§ Items from a data source:
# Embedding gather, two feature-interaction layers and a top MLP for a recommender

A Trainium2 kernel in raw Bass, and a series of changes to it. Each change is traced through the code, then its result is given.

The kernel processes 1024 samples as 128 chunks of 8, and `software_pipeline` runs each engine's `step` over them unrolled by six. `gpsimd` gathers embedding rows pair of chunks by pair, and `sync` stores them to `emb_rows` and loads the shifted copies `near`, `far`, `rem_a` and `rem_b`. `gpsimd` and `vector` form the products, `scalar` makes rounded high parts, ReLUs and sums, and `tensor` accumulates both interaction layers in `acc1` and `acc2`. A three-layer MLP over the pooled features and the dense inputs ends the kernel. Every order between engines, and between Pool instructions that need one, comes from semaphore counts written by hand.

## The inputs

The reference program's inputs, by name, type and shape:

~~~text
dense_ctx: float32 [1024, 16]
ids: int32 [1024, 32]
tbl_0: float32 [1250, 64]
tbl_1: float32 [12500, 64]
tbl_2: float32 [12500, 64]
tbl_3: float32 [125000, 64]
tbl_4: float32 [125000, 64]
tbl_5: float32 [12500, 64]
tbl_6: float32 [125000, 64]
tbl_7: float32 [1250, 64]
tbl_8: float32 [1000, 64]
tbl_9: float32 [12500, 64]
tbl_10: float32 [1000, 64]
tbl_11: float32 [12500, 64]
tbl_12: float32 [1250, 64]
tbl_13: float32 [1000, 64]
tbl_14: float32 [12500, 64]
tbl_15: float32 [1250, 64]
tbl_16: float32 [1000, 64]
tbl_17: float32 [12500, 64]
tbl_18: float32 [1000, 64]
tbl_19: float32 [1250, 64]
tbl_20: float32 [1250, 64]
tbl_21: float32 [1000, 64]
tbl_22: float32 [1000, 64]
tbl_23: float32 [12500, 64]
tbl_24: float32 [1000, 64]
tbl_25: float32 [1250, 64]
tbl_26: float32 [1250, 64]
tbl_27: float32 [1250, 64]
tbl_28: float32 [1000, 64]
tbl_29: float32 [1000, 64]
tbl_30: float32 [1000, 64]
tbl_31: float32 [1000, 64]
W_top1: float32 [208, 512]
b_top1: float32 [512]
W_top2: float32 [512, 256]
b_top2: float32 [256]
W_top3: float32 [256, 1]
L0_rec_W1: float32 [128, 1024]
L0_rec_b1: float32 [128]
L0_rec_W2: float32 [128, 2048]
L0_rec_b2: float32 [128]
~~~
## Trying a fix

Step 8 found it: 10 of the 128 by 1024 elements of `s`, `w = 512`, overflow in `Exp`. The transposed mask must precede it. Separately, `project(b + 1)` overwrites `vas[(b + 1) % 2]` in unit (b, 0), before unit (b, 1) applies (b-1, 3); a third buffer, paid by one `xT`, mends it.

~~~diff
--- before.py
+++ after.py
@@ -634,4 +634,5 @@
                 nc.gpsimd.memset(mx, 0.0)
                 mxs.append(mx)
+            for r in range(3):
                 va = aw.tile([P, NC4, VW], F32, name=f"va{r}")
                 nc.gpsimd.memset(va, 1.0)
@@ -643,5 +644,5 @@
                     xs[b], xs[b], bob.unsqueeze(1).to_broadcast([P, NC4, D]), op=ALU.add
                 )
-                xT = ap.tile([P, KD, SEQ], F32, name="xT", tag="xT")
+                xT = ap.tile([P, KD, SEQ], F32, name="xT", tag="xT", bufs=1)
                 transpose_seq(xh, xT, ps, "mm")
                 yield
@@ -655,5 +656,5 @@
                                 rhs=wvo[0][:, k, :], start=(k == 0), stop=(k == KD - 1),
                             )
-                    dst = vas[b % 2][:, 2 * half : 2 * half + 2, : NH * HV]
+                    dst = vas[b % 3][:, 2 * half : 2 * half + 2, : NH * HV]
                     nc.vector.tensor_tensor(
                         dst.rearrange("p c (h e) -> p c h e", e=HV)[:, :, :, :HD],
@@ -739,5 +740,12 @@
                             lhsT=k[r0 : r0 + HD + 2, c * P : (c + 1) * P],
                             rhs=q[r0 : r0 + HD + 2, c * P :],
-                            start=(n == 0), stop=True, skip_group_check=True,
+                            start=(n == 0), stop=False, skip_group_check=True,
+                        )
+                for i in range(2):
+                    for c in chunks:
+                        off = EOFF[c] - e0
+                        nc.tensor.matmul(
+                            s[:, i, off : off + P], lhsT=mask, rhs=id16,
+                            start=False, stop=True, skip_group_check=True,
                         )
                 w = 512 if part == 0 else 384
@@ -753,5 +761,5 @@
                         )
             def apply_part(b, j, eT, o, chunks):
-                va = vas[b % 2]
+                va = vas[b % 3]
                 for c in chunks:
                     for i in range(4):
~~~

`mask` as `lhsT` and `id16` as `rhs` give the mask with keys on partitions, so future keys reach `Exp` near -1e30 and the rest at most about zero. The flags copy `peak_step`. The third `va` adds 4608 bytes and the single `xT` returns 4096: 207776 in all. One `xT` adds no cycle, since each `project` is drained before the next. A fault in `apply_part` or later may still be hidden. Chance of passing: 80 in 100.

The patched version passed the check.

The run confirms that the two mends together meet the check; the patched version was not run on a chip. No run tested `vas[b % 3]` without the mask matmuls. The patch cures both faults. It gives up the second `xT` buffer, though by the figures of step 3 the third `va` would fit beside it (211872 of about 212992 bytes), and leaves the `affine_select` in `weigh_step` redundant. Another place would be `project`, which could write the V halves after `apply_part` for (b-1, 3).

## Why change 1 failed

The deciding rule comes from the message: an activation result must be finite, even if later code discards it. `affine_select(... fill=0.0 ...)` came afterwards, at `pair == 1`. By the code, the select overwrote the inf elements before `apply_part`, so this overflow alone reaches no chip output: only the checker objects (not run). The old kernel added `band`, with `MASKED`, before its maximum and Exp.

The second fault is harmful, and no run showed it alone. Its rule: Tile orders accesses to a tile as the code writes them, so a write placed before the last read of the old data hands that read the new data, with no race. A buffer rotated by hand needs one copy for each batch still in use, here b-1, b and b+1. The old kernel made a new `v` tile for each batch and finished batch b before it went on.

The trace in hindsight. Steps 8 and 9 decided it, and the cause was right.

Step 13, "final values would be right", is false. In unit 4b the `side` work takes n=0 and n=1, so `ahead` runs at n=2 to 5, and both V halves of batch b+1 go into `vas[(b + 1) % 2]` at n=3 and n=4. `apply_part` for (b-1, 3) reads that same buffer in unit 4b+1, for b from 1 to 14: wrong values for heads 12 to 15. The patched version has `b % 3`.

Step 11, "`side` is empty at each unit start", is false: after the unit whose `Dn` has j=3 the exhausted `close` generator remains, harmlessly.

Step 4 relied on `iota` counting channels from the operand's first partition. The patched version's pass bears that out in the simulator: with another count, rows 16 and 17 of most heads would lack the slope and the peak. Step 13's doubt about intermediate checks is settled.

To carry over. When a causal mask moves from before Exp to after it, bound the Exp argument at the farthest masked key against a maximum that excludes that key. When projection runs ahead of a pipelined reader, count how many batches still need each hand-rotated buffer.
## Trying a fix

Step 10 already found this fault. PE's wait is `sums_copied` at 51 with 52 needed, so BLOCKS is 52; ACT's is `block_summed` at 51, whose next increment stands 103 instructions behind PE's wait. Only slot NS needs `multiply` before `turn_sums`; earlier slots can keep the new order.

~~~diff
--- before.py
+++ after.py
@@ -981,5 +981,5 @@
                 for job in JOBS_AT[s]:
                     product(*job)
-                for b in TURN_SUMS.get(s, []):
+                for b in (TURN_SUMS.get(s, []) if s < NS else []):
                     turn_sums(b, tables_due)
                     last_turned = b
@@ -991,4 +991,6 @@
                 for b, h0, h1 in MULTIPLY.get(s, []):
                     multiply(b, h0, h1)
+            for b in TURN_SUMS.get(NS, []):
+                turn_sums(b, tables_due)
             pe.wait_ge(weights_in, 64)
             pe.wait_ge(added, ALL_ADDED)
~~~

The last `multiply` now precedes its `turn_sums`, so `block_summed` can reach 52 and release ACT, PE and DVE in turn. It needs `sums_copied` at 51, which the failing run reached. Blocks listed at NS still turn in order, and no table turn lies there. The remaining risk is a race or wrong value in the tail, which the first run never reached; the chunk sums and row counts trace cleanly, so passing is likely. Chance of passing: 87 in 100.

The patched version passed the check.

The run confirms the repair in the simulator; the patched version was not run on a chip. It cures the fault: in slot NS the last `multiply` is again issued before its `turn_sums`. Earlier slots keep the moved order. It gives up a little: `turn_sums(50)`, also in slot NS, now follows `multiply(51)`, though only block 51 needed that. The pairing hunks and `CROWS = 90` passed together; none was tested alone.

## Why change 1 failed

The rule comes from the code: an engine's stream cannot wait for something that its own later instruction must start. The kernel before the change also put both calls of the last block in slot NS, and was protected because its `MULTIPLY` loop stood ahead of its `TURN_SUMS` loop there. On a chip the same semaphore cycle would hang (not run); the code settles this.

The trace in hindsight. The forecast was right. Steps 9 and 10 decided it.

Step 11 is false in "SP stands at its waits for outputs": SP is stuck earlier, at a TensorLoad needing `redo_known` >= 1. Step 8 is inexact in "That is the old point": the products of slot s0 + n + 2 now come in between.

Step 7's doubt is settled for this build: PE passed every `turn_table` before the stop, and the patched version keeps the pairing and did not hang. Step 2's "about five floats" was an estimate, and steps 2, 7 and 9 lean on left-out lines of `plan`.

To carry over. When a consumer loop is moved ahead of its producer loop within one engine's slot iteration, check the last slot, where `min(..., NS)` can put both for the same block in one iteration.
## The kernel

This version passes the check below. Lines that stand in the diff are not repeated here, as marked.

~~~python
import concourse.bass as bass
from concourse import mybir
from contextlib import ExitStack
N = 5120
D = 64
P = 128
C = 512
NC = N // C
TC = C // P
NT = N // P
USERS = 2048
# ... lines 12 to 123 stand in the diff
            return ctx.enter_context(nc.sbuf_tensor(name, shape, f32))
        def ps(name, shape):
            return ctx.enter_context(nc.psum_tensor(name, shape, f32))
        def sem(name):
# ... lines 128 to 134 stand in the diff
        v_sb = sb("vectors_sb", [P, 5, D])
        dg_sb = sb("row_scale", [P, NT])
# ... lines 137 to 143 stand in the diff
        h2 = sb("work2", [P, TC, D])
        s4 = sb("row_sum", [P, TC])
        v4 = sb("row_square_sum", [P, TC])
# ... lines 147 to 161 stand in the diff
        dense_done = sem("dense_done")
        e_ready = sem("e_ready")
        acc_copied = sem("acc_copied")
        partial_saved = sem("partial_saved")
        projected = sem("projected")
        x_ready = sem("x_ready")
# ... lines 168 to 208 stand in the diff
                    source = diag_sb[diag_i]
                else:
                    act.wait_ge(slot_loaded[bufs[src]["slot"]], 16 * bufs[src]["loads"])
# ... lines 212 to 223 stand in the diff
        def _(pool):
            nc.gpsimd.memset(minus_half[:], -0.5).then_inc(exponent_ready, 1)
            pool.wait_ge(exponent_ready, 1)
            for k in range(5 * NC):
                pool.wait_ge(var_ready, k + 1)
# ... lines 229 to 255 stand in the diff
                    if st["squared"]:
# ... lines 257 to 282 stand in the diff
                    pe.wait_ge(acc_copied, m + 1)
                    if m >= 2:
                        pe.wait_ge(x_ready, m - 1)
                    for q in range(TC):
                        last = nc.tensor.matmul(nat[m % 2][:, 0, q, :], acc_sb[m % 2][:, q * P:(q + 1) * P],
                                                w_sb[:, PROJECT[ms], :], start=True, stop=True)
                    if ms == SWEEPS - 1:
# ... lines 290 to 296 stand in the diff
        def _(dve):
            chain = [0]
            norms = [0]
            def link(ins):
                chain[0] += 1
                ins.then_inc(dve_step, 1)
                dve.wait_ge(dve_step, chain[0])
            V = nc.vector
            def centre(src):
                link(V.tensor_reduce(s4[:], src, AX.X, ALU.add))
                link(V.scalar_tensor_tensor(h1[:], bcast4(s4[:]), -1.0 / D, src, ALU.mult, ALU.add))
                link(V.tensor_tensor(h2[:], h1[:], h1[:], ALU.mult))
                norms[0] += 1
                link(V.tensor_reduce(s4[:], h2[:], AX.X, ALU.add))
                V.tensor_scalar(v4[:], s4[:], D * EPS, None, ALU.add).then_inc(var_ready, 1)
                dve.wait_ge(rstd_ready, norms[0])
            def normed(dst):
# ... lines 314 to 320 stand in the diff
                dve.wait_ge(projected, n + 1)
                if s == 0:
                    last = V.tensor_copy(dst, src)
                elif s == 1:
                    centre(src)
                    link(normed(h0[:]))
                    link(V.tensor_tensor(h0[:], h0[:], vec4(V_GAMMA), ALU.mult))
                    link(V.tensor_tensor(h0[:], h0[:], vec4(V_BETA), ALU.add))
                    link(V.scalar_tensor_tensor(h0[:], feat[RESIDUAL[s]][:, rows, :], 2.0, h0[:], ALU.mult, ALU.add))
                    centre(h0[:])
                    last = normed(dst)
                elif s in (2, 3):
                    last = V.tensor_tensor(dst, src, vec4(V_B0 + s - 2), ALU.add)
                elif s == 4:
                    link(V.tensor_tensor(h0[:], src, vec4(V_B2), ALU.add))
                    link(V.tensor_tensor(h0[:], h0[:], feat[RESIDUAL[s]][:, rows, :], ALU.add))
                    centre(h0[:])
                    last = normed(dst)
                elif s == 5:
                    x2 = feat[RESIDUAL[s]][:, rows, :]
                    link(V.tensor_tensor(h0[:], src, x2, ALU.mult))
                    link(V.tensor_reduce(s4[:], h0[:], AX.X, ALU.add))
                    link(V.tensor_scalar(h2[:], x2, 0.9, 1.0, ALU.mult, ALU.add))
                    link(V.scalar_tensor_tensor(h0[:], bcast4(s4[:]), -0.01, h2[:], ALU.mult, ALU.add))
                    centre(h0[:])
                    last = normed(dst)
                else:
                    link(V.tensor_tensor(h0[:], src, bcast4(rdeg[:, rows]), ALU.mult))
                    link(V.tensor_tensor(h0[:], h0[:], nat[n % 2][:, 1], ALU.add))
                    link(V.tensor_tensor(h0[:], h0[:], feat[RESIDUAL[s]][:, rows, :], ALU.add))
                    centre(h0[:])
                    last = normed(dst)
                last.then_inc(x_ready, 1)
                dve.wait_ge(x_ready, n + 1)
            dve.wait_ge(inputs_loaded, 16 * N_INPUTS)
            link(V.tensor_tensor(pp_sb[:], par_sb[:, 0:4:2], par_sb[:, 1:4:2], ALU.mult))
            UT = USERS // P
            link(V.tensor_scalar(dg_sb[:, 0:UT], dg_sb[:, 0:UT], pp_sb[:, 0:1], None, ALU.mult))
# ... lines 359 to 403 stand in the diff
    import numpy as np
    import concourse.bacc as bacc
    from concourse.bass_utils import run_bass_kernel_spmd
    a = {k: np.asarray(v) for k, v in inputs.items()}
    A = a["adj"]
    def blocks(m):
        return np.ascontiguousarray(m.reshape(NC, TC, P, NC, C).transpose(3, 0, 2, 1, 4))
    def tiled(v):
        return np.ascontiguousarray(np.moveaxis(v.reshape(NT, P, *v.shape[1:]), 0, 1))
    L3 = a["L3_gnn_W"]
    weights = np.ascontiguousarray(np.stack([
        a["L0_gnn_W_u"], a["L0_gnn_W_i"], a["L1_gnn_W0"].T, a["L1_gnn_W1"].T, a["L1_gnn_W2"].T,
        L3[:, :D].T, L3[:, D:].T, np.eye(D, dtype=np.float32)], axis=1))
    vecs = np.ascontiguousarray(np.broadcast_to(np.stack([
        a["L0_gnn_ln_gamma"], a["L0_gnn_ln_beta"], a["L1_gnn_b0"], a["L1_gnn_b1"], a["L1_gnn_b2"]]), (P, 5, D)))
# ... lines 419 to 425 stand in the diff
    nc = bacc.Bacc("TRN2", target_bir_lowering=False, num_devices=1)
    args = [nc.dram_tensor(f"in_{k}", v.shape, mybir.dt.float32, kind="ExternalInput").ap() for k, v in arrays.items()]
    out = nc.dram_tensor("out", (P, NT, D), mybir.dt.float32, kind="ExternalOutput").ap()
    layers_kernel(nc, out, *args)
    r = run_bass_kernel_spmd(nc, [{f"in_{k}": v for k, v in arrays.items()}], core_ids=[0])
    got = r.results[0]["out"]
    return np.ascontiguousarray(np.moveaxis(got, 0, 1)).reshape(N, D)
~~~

§ Work instructions:
What lines in the entries above include the string "reshape"? Return each one.

§ Written answer:
        return np.ascontiguousarray(m.reshape(NC, TC, P, NC, C).transpose(3, 0, 2, 1, 4))
        return np.ascontiguousarray(np.moveaxis(v.reshape(NT, P, *v.shape[1:]), 0, 1))
    return np.ascontiguousarray(np.moveaxis(got, 0, 1)).reshape(N, D)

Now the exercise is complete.